Conclusions: From our epidemiological analysis, it demonstrates that the clinical characteristics of GGO lung cancer patients may be out of the high-risk factors. Therefore, we propose to reconsider the risk assessment and current lung cancer screening criteria.
Introduction
Due to the introduction of low-dose computed tomography (CT) and screening procedures, the number of diagnoses of pulmonary ground glass opacity (GGO) lung cancer in clinical practice is increasing (1, 2). The GGO manifestation is generally caused by local airspace filling as a result of inflammation or neoplastic proliferation, and some studies reported that the malignancy rate of GGO was 63%, which has a higher malignant potential than solid nodules (3, 4). The GGO manifestation generally correlates with a lepidic, in situ, non-invasive growth pattern of cells along preexisting alveolar structures (4).
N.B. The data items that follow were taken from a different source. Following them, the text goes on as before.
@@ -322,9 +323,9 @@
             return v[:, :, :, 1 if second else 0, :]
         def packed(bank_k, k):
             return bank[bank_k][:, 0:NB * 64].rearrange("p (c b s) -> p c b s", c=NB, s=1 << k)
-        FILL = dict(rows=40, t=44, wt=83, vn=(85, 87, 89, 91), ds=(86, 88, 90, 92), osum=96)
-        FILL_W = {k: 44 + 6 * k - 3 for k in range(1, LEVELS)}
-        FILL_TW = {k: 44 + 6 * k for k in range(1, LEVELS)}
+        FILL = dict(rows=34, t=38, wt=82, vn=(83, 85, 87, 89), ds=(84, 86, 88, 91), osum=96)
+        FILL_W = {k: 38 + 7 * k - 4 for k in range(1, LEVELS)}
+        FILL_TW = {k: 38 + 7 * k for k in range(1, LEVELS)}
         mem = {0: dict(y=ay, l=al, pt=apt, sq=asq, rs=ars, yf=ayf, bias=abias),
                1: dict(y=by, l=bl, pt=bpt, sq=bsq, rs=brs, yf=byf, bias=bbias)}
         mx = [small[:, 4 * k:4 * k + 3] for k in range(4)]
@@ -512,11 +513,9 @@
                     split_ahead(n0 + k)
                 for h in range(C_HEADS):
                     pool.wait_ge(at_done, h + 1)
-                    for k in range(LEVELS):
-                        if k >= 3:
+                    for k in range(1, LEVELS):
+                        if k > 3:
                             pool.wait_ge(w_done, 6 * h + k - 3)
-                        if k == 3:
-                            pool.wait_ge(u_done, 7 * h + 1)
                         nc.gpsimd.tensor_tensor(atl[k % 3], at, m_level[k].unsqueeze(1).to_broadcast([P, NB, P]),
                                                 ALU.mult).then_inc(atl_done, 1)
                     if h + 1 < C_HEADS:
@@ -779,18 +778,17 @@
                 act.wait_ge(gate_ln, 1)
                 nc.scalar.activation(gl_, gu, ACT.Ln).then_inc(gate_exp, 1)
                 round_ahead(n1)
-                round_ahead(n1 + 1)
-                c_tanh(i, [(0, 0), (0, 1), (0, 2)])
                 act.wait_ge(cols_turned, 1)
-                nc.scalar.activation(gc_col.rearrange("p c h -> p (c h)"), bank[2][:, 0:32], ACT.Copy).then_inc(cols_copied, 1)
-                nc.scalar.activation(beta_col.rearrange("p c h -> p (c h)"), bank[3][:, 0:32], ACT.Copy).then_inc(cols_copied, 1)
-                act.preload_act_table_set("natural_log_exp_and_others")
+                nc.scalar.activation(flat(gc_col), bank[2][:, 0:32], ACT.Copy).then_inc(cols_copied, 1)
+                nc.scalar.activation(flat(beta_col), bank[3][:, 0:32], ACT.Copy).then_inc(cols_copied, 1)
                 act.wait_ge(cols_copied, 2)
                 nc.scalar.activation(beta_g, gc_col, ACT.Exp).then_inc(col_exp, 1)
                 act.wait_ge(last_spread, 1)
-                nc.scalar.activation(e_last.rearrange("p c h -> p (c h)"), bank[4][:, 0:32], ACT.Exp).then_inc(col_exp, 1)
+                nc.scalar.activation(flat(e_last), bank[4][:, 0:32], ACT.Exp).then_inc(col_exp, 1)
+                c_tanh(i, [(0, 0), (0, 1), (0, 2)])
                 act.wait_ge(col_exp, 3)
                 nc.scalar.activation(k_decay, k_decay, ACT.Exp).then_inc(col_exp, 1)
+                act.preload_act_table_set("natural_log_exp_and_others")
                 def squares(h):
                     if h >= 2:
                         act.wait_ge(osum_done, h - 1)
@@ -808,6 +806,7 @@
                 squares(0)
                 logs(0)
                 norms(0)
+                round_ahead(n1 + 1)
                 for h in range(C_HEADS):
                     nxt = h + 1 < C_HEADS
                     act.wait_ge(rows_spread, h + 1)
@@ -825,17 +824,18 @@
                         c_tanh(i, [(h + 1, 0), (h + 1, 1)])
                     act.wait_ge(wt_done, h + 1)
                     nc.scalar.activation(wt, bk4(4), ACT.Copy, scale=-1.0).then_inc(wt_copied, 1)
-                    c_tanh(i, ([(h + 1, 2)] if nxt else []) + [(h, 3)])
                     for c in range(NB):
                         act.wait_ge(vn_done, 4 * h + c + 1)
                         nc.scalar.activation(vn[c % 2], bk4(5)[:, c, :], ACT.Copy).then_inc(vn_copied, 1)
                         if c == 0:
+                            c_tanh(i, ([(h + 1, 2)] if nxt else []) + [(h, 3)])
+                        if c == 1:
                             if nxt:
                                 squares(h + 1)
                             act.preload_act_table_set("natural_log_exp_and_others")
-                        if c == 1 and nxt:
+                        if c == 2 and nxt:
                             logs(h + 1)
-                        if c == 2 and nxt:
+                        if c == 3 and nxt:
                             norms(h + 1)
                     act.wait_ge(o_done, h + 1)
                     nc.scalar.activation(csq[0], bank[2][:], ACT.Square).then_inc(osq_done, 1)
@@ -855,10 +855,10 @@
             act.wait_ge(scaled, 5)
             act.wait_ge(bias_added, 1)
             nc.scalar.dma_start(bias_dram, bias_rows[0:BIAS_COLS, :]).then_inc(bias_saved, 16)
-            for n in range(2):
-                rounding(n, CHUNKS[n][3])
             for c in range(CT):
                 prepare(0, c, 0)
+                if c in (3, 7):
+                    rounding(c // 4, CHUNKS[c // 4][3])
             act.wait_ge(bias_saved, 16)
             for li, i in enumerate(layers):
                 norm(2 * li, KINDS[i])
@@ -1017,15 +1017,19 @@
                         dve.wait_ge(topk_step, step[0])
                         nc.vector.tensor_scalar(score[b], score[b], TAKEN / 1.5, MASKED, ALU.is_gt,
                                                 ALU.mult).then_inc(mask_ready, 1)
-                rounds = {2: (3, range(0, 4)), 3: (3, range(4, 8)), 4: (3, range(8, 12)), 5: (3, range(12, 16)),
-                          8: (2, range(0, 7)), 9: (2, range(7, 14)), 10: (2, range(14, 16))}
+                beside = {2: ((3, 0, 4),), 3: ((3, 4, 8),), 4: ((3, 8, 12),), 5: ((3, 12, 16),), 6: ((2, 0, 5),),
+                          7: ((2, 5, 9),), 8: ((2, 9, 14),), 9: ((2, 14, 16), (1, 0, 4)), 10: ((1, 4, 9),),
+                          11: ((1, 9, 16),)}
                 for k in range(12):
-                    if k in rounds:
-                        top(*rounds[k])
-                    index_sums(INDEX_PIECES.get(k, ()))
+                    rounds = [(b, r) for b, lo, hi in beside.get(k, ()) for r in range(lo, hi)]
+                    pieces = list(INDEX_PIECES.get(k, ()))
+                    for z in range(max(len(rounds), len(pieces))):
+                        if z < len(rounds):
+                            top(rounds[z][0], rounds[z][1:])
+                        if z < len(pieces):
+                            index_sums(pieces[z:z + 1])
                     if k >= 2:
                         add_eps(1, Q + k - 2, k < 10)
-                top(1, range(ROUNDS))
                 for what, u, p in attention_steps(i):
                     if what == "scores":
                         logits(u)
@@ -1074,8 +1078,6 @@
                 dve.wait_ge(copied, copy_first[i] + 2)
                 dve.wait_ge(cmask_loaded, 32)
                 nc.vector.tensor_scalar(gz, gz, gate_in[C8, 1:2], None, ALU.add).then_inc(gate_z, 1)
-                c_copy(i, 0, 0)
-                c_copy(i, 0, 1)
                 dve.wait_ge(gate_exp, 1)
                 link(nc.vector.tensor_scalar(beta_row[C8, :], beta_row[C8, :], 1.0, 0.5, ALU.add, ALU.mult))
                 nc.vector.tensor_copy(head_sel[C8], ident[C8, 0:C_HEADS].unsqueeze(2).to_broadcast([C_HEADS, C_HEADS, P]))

A previous study has reported that GGO lung cancer may have several unique features, including an insignificant association with smoking history and a low degree of invasive biological characteristics (3). As the importance of GGO lung cancer is increasing, more researches have focused on the diagnosis and treatment of this early stage lung cancer; however, the epidemiology of lung cancer with GGO manifestation has not yet been fully elucidated. In this study, we summarized all of the publications concerning solitary GGO adenocarcinoma lung cancer (ADLC) and investigated the epidemiological data of this unique type of lung cancer by the use of a cumulative meta-analysis. The primary outcome is female proportion, and the secondary outcomes are average diagnosis age and non-smoking proportion. All analyses of our study were specified a priori in the protocol, and our study was registered and the protocol made available on the PROSPERO (the registration number CRD42019119240).
Methods
This study was reported on the basis of the Preferred Reporting Items for Systematic Reviews and Meta-Analyses (PRISMA) statement guidelines (Supplementary Table 1).
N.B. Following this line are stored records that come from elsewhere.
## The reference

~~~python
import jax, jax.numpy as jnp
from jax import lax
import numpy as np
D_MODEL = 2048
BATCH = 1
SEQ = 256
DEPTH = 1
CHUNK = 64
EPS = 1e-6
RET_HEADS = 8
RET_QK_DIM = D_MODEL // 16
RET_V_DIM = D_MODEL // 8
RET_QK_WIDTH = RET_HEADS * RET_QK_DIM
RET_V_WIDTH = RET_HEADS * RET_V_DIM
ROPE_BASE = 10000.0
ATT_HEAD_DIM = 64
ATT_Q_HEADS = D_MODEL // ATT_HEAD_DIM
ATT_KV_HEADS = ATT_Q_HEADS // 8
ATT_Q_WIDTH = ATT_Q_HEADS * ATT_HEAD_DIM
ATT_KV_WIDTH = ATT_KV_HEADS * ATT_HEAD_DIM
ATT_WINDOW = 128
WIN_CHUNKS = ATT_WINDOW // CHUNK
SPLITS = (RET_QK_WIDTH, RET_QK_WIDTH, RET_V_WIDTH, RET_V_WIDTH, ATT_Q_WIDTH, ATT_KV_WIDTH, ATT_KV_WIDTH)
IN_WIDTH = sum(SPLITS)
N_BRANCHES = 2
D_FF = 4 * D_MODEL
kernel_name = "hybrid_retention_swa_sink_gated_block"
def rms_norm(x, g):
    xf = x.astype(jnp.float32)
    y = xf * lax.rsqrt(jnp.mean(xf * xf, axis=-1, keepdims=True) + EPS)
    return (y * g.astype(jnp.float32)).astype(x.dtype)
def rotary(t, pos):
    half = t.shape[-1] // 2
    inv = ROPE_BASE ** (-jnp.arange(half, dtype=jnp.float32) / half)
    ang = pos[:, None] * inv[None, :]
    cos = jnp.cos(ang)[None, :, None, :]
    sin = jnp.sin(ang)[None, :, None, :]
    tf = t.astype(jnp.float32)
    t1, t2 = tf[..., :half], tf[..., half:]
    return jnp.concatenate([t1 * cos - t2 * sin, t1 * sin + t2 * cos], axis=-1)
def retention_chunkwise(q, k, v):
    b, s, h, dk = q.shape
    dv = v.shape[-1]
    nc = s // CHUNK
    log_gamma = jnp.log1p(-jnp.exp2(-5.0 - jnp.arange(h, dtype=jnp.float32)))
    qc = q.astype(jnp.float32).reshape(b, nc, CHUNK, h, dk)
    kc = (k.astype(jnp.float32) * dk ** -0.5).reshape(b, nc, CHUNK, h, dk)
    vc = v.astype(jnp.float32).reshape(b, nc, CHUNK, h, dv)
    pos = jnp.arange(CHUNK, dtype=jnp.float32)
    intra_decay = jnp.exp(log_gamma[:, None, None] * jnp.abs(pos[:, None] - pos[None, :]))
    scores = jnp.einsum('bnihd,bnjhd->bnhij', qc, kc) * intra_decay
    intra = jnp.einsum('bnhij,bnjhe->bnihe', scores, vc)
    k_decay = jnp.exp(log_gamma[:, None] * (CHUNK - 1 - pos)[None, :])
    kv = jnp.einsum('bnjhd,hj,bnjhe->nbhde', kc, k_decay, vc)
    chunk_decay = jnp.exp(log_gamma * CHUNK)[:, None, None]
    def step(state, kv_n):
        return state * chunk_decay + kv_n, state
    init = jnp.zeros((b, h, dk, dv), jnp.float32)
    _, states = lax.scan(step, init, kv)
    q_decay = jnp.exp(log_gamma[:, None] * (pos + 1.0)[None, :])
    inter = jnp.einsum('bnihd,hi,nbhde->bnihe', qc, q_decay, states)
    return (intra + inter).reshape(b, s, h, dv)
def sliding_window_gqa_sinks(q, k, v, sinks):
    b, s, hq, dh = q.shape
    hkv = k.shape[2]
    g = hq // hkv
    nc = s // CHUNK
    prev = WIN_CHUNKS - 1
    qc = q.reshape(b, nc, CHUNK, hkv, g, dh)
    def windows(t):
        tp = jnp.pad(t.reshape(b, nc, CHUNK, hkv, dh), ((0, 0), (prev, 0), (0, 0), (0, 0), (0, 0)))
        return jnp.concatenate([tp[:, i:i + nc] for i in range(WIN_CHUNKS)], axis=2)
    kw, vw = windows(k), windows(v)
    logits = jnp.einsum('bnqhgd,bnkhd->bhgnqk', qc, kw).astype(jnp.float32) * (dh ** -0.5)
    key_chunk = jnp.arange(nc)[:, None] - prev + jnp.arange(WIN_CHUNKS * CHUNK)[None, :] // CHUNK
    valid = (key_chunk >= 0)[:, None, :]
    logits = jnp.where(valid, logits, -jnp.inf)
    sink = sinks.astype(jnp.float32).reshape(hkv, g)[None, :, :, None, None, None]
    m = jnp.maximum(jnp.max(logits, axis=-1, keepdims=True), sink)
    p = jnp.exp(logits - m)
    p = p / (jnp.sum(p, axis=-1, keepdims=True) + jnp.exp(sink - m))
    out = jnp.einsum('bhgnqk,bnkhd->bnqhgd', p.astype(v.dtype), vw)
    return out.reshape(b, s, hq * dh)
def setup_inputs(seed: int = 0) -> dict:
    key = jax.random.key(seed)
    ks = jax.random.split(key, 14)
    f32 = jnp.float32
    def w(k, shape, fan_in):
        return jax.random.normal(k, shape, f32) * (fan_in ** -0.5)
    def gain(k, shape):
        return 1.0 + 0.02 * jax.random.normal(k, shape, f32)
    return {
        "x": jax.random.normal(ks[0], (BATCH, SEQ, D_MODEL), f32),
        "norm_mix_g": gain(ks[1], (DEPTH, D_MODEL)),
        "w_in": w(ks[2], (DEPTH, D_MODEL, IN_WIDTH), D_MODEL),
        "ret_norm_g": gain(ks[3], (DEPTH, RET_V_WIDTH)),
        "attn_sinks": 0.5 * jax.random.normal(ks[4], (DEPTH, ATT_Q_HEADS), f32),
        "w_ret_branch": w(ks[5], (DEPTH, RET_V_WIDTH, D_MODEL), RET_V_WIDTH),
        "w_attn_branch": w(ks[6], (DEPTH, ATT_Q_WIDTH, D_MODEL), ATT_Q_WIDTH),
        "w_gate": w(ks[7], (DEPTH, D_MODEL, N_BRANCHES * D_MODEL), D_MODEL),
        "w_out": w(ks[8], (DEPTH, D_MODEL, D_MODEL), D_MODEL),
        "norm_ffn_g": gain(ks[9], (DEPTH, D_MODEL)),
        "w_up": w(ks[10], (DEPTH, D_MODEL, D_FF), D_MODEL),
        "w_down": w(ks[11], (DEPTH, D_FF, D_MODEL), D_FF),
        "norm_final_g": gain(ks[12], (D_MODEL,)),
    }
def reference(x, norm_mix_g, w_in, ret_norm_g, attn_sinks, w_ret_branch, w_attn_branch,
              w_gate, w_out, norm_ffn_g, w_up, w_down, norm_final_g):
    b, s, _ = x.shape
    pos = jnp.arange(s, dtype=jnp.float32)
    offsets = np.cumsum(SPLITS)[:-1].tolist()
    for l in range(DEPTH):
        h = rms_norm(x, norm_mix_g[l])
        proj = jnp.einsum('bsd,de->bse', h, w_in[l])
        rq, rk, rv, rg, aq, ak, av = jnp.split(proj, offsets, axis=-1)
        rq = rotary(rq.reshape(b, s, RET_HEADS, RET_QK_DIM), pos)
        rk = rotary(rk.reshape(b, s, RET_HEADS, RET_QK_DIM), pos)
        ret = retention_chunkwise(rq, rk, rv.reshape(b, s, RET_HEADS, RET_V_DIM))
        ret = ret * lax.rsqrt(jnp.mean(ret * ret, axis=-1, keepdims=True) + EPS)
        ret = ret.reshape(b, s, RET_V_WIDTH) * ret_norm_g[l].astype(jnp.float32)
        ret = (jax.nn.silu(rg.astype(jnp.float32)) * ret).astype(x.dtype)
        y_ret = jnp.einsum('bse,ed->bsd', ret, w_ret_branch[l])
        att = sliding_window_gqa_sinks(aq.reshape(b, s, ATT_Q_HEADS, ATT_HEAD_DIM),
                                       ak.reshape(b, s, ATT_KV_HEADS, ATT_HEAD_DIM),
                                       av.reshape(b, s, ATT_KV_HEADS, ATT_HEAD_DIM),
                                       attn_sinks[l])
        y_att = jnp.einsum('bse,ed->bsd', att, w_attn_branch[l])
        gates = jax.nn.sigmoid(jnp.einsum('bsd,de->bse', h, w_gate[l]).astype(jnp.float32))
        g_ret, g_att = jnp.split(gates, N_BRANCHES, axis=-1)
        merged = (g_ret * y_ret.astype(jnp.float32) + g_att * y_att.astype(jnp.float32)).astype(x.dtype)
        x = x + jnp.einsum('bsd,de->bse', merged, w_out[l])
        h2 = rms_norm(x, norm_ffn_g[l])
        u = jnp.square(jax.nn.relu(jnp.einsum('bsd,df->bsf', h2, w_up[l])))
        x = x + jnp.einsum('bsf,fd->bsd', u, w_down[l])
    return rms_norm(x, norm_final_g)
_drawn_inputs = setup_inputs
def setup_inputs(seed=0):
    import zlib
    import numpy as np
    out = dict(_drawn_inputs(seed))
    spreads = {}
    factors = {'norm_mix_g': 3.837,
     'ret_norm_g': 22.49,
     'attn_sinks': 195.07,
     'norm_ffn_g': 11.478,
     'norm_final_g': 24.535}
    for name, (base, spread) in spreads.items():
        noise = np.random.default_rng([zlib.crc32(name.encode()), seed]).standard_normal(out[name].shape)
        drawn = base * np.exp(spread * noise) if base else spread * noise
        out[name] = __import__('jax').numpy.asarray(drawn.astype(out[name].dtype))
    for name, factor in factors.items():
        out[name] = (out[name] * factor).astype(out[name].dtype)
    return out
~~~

Two individual researchers conducted the platform searches on the PubMed, Cochrane Library, and Embase databases. Literature retrieving was carried out through a combined searching of subject terms (“MeSH” on PubMed and “Emtree” on “Embase”) and free terms on the platforms of PubMed and Embase, and through keywords searching on platform of Cochrane Library. Detailed searching criteria used in the three electronic platforms are available in Appendix 1.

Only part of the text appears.